According to analysts, the group has already worked out its steps, and Mr Anucha’s departure from the PPRP is part of a group strategy and its policy of “joining the winning side”. Members are ready to pull out of the group and switch to any party that stands a better chance of winning in the next polls, only to reunite if and when the parties come to power.
“The group doesn’t fall apart or break up. Their political separation isn’t natural. They are separated not because they’re done with each other. They split today only to regroup later. They have done the maths, and this is the best chance of securing a cabinet seat quota in the future,” said one observer.
However, the Pheu Thai source said party members do not know whether Mr Somsak will defect to the party but noted that Pheu Thai is going from strength to strength.
“He [Mr Somsak] is an election strategist, so he’ll choose what is best for him,” said the source.
A seasoned politician, Mr Somsak first entered politics by becoming an MP for Sukhothai at the age of 28 in 1983.
In 1990, he became public health minister in Gen Suchinda Kraprayoon’s administration, which resulted from a coup. He later served as a deputy transport minister during the Chuan Leekpai government and returned as public health minister in Chavalit Yongchaiyudh’s cabinet.
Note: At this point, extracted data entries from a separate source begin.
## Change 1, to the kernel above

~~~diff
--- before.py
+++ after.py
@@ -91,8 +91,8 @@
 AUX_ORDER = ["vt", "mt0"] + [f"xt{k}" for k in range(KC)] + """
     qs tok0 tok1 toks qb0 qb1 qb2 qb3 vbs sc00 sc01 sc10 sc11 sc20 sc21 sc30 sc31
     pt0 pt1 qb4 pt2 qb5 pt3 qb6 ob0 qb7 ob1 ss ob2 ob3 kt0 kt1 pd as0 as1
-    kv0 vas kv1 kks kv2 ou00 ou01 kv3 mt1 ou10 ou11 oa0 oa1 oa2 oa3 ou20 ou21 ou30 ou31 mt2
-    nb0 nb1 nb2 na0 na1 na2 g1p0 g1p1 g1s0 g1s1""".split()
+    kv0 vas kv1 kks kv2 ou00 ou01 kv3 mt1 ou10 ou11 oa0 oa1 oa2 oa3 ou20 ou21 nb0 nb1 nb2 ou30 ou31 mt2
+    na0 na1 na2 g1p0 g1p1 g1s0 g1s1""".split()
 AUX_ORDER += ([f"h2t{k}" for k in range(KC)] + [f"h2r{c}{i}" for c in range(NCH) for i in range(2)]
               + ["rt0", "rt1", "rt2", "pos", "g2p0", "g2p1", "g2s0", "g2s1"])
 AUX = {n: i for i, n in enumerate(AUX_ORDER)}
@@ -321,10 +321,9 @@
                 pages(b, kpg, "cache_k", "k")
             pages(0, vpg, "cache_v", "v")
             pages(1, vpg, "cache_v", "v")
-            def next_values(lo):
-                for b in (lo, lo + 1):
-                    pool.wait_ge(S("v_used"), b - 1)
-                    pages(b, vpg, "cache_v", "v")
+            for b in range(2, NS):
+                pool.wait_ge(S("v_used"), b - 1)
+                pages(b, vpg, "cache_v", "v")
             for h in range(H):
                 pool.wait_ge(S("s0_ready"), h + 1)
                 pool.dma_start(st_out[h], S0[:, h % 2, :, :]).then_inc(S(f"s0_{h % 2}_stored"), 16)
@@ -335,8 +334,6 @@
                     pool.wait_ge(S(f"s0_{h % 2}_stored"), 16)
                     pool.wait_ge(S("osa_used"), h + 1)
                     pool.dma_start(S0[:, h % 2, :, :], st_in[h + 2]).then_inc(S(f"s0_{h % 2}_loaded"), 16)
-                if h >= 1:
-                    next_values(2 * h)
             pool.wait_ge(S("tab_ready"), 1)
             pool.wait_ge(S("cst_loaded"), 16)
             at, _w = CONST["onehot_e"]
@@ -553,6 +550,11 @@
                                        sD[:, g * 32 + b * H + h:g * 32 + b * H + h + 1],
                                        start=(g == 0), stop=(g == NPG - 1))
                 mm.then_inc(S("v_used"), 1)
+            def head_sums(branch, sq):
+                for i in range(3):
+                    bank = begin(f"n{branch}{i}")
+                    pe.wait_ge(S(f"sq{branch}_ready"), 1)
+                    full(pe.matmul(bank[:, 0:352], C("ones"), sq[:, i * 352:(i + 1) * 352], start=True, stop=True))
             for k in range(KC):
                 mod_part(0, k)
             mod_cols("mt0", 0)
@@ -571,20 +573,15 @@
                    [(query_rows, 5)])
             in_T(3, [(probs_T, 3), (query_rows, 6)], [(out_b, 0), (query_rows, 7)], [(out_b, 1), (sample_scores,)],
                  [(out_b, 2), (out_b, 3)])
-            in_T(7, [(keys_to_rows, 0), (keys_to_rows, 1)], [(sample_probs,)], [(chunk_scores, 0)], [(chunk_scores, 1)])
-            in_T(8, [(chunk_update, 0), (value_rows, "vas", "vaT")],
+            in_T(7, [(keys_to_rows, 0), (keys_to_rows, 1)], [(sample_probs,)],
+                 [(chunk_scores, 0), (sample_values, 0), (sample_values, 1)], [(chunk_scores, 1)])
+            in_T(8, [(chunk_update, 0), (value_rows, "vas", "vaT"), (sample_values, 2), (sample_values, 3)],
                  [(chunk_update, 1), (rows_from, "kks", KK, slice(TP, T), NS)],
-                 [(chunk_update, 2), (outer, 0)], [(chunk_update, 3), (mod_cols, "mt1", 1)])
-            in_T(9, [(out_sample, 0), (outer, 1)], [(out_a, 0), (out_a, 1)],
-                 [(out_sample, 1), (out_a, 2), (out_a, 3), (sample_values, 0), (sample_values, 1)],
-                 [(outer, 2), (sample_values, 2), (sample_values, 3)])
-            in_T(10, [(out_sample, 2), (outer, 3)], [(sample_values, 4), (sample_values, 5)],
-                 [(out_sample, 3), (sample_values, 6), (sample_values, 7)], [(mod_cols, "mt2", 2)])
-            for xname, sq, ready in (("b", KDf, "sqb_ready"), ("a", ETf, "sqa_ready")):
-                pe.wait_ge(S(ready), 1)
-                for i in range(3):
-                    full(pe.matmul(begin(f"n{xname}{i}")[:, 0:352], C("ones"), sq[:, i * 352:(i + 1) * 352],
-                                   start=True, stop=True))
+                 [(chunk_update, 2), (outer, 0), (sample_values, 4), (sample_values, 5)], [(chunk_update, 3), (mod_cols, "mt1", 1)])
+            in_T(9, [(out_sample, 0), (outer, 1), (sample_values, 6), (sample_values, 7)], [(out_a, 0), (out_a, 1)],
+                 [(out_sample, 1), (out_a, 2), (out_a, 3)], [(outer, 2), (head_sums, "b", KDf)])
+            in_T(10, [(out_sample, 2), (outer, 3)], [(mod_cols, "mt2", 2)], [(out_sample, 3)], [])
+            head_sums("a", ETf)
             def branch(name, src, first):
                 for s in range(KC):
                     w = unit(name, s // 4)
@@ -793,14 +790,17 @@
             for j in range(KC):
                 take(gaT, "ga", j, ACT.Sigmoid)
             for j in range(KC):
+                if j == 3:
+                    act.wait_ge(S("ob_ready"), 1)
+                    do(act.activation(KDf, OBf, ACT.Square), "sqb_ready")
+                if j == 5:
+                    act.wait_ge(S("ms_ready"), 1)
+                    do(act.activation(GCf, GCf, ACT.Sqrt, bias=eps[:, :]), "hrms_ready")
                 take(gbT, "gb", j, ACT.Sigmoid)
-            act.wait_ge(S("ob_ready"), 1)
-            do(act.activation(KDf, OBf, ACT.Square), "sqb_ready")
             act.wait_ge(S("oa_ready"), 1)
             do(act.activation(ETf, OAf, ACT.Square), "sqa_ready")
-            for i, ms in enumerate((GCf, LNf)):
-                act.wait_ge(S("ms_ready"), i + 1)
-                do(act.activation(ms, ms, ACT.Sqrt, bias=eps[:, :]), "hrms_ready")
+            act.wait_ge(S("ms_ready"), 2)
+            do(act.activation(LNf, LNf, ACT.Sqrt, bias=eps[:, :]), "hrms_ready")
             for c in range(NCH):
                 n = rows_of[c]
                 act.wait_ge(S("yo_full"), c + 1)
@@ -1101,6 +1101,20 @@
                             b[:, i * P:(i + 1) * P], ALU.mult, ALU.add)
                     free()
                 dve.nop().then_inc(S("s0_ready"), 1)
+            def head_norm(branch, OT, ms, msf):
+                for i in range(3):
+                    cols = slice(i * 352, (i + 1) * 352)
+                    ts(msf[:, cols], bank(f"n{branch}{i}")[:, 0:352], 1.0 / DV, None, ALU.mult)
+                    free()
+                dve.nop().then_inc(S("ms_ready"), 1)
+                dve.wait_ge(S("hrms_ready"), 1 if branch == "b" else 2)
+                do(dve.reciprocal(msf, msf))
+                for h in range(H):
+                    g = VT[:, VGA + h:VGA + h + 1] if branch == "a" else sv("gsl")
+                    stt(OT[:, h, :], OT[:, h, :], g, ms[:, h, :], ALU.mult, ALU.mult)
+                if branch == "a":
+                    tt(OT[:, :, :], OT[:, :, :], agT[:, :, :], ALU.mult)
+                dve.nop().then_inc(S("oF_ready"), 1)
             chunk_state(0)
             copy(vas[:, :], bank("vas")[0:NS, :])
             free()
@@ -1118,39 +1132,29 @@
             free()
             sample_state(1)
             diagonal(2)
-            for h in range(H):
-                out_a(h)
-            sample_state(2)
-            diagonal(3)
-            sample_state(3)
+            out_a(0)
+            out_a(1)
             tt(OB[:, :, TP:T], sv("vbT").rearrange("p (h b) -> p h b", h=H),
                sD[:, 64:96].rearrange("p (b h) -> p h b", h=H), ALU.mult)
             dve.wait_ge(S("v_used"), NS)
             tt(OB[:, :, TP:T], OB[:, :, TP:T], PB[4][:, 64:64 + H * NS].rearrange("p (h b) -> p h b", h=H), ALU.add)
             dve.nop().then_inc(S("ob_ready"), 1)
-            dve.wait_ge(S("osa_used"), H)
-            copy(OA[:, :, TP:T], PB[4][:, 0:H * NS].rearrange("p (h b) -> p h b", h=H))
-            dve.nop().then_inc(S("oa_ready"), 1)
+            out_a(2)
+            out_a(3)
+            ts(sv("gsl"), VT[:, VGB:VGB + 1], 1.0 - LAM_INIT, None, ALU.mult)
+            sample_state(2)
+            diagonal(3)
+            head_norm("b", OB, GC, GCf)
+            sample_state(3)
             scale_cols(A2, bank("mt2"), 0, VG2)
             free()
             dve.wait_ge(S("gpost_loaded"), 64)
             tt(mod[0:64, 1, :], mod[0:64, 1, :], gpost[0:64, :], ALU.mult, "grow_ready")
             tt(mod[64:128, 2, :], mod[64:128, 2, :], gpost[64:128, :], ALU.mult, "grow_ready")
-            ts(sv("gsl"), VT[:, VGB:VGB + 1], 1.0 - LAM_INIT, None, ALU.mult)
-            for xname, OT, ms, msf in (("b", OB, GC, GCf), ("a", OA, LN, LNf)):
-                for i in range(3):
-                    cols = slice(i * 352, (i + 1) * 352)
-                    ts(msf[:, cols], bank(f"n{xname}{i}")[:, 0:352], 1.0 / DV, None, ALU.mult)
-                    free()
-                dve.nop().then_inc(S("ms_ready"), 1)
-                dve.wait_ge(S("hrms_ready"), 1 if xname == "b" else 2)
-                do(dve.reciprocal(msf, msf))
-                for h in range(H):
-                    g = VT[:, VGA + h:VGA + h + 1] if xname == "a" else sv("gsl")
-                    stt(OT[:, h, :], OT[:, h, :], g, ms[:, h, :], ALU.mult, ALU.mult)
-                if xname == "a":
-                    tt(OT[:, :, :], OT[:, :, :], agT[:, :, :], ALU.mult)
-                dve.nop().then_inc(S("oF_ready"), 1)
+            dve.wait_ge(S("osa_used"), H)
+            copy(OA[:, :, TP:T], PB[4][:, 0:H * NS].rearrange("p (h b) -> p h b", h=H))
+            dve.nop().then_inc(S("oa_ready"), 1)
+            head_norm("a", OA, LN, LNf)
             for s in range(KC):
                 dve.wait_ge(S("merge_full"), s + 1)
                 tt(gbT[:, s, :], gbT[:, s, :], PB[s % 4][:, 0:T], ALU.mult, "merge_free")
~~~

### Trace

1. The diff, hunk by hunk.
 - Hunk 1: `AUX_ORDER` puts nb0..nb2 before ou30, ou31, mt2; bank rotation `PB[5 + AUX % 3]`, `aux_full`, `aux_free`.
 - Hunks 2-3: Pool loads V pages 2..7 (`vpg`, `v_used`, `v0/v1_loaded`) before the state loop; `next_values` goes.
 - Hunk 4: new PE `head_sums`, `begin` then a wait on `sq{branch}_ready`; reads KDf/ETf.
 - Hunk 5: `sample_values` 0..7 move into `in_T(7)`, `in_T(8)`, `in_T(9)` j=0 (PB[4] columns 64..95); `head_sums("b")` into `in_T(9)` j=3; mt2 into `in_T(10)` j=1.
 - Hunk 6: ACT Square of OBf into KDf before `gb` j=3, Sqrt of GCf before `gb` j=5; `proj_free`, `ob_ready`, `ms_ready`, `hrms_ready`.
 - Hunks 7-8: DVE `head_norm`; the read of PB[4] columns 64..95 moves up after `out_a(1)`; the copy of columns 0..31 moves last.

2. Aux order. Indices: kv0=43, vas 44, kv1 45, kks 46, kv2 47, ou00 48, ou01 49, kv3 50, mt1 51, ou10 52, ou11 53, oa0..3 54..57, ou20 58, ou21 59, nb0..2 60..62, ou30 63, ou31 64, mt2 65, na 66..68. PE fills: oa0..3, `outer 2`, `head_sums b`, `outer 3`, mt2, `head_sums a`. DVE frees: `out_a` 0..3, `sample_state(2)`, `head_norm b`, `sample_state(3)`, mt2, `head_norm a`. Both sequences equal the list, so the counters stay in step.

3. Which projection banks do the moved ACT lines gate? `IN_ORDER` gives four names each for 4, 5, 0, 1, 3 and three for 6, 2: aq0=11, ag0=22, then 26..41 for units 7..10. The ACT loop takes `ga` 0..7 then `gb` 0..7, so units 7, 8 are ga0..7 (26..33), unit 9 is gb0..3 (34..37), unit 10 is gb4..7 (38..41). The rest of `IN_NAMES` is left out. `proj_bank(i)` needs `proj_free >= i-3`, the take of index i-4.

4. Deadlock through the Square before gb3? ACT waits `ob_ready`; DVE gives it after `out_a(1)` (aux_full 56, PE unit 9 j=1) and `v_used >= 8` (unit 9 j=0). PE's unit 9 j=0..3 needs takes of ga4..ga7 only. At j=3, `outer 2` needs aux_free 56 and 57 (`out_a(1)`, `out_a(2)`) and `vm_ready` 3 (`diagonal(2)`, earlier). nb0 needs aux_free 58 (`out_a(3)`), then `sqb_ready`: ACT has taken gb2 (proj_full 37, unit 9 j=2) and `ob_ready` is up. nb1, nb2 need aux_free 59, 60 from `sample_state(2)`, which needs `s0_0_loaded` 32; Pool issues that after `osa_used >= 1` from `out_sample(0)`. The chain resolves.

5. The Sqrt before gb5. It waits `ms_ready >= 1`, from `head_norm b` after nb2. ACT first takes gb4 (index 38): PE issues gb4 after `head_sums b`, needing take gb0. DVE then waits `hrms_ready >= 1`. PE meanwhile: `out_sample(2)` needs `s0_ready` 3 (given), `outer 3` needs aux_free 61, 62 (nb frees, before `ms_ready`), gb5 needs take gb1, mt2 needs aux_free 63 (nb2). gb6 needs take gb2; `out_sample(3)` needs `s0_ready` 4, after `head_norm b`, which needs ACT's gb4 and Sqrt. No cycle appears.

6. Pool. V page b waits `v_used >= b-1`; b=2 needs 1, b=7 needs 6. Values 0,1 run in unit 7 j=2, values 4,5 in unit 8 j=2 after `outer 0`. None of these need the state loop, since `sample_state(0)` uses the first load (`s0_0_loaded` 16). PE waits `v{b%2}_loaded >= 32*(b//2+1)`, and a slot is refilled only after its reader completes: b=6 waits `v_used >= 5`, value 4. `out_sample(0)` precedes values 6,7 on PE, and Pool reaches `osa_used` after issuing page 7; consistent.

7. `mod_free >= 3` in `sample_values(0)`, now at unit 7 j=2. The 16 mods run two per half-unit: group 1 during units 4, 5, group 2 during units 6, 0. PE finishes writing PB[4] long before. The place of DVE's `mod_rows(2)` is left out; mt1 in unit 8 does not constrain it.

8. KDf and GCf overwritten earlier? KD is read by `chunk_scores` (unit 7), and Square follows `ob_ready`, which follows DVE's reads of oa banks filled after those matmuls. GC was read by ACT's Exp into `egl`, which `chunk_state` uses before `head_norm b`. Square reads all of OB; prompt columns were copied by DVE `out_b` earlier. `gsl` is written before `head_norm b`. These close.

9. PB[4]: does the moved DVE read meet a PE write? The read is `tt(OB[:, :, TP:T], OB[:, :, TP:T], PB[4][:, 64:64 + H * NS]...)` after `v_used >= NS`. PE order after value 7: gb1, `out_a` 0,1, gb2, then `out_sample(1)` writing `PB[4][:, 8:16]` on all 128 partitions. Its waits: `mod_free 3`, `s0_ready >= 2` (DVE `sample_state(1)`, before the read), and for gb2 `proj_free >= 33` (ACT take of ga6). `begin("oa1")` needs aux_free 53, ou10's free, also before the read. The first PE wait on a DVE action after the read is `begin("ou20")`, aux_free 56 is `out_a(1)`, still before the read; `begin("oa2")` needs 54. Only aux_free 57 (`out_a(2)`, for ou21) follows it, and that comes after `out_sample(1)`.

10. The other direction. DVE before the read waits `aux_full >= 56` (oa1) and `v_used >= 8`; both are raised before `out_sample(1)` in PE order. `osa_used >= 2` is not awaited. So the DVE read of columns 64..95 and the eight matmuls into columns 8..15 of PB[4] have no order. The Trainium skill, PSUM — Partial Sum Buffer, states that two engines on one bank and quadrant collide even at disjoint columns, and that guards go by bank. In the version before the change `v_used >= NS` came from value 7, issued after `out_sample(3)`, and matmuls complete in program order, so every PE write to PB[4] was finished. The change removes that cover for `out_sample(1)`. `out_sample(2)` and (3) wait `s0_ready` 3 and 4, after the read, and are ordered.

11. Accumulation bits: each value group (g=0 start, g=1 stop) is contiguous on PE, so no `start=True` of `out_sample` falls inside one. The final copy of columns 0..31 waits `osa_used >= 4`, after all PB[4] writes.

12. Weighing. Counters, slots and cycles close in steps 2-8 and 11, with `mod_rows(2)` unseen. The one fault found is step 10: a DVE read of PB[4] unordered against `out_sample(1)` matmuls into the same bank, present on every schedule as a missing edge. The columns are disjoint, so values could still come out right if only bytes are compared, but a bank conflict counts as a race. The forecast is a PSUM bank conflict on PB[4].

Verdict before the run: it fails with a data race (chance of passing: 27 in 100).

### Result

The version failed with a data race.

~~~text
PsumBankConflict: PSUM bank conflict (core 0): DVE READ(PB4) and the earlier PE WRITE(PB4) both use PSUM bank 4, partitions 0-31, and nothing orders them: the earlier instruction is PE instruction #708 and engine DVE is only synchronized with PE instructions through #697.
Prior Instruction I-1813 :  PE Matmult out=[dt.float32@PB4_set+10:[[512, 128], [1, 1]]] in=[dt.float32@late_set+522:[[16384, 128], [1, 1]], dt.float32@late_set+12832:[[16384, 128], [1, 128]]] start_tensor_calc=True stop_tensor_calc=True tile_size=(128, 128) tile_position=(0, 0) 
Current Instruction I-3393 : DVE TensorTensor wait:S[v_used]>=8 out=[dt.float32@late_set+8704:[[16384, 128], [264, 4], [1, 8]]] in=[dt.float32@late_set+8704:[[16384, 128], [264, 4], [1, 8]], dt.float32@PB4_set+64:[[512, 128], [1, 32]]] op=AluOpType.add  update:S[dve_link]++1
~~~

He joined Thai Rak Thai in 2001 and became a party-list MP. He held several ministerial portfolios under Thaksin, including industry, agriculture, tourism and sports, and labour.
When Thai Rak Thai was dissolved over electoral fraud in 2007, Mr Somsak was among 111 party executives banned from politics for five years. After the ban was lifted in 2012, Mr Somsak returned to Pheu Thai and served as an adviser to the now-fugitive former prime minister — Yingluck Shinawatra.
So, one could say there’s no love lost between Mr Somsak and Pheu Thai, according to the source.